As Umpires Threaten to Boycott Serena Williams, it’s Time to Stop Downplaying the Role of Racism
The Times of London is reporting that professional tennis umpires have threatened to boycott officiating Serena Williams’ future matches after she accused sitting officiant Carlos Ramos of “stealing” her points in the US Open. One of the umpires’ bones of contention, supposedly, is that The Women’s Tennis Association (WTA) and United States Tennis Association (USTA) have backed Williams’ claims of sexism in Ramos’ docking the tennis star of two points, which may have cost her the final against Naomi Osaka.
And while it may seem at first glance like a cut-and-dried case of sexism, which Williams herself has implied, conversations about Williams’ treatment at the 2018 US Open have as much (or more) to do with the color of her skin.
BBC News set out to end the sexism debate early on Wednesday by aggregating data that seems to suggest that Williams’ treatment was not sexist — women playing the four 2018 tennis Grand Slams had slightly fewer deductions, on average, than their male counterparts. But race was not taken into account in this calculus. It should have been.
Williams, like Arthur Ashe and other Black tennis players before her, has endured an uphill battle by virtue of simply playing a sport which was segregated for centuries and considered a white nobleman’s game. In fact, there have only been 28 Black men and 35 Black women to play tennis at an elite level, ever.
While Williams’ star rose, so did racist attacks against her. She’s been booed. She’s been called the N-word. She and her sister, Venus were called “The Williams Brothers” because of their powerful physiques and prowess on the court, and more. All along, Serena has been the target of messaging that she isn’t welcome in the sport she dominates. We cannot ignore the role of racism.
What Williams said to Ramos at the US Open, “thief,” was innocuous compared to what many of her white counterparts have said to him and other umpires in the past. She didn’t threaten, and she didn’t curse. But the argument is not about whether what she said was or wasn’t right: it’s about the repercussions she incurred, which included a $17,000 fine in addition to the two-point deduction.
Videos of white tennis players berating umpires, smashing multiple rackets, threatening officials, and even hitting umpires with balls can easily be found online. There doesn’t seem to be any instance of mass-boycott to result from those players’ actions.
Consider the privilege of white tennis players like John McEnroe (who sides with Williams), whose abhorrent on-court behavior became an almost beloved signature in professional tennis. Compare that with the experience of Williams, arguably the best living tennis player on earth, who in 2018 must still face racist cartoons that depict her physique and features styled in the way Black people were drawn during the height of the Jim Crow era.

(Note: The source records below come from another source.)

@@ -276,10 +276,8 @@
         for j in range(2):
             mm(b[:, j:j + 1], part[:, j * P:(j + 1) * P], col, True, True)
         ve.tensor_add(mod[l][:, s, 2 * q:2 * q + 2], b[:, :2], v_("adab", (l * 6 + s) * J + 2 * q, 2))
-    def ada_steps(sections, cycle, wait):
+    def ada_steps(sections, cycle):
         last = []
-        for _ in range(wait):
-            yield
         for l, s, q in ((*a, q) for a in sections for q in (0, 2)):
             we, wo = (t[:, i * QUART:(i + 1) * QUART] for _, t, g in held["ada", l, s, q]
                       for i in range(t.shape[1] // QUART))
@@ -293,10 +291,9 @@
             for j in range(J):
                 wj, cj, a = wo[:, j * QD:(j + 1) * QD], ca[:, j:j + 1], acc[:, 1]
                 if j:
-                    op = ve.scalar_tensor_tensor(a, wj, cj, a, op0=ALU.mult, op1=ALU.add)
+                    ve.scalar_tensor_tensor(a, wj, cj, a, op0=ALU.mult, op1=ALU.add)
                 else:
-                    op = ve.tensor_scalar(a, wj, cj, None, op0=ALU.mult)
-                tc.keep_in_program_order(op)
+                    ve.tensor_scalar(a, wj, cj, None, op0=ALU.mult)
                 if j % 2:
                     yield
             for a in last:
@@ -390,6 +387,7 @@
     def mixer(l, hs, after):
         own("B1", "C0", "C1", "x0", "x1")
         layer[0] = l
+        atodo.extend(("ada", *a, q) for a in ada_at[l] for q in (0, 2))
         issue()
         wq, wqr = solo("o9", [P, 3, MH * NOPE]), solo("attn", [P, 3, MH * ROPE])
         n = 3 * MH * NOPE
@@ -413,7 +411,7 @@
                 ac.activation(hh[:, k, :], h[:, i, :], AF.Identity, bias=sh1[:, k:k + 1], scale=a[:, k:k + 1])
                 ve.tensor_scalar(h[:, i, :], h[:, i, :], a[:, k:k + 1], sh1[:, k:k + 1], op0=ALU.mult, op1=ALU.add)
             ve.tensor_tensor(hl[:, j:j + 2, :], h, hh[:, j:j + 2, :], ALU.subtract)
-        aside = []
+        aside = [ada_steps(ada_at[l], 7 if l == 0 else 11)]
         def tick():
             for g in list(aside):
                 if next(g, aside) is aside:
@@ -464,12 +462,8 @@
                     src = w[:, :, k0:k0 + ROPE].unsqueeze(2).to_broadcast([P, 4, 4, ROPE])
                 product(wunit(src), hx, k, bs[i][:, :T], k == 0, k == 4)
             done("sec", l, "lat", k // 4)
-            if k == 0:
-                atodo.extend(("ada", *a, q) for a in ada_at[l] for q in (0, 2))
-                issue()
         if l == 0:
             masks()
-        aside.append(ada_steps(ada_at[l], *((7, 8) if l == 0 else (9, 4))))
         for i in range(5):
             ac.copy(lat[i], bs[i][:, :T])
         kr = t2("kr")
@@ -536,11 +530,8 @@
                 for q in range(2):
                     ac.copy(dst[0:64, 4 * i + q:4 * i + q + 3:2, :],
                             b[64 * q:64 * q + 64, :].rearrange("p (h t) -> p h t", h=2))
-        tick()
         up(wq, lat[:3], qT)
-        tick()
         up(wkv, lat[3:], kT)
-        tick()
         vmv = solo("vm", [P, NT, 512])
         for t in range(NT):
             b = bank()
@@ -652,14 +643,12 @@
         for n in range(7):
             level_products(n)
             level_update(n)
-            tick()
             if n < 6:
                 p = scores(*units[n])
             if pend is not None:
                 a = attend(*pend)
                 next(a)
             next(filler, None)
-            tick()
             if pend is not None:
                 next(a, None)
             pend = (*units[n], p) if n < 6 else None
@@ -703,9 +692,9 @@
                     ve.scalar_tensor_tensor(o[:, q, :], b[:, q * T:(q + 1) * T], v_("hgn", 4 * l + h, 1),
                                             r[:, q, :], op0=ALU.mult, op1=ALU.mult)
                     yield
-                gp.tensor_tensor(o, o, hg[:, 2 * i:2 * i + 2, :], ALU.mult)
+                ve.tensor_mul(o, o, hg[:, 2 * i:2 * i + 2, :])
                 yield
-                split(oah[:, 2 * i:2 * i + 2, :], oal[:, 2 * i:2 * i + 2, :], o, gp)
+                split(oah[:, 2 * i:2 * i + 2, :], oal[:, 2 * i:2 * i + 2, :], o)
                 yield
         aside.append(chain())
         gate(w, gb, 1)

Depictions of Osaka after her defeat of Williams also reinforce anti-Black stereotypes. Though Osaka is both Japanese and Haitian, is very obviously biracial, and grew up in Florida, she tends to be described simply as “Japanese.” In the high-profile, racist cartoon that emerged after the US Open, Osaka wasn’t even depicted at all — a nondescript blonde player was drawn in her place. Erasing Osaka’s own Blackness serves to further isolate Williams as an aggressive outlier in her sport, and advances the racist trope of the violent, angry Black woman.
With the umpires threatening to boycott Williams’ future games, they are saying that although most (if not all) professional tennis players have had similar outbursts on the court, it’s particularly the outbursts of the greatest tennis player of all time — a Black woman — that are so damaging to their profession.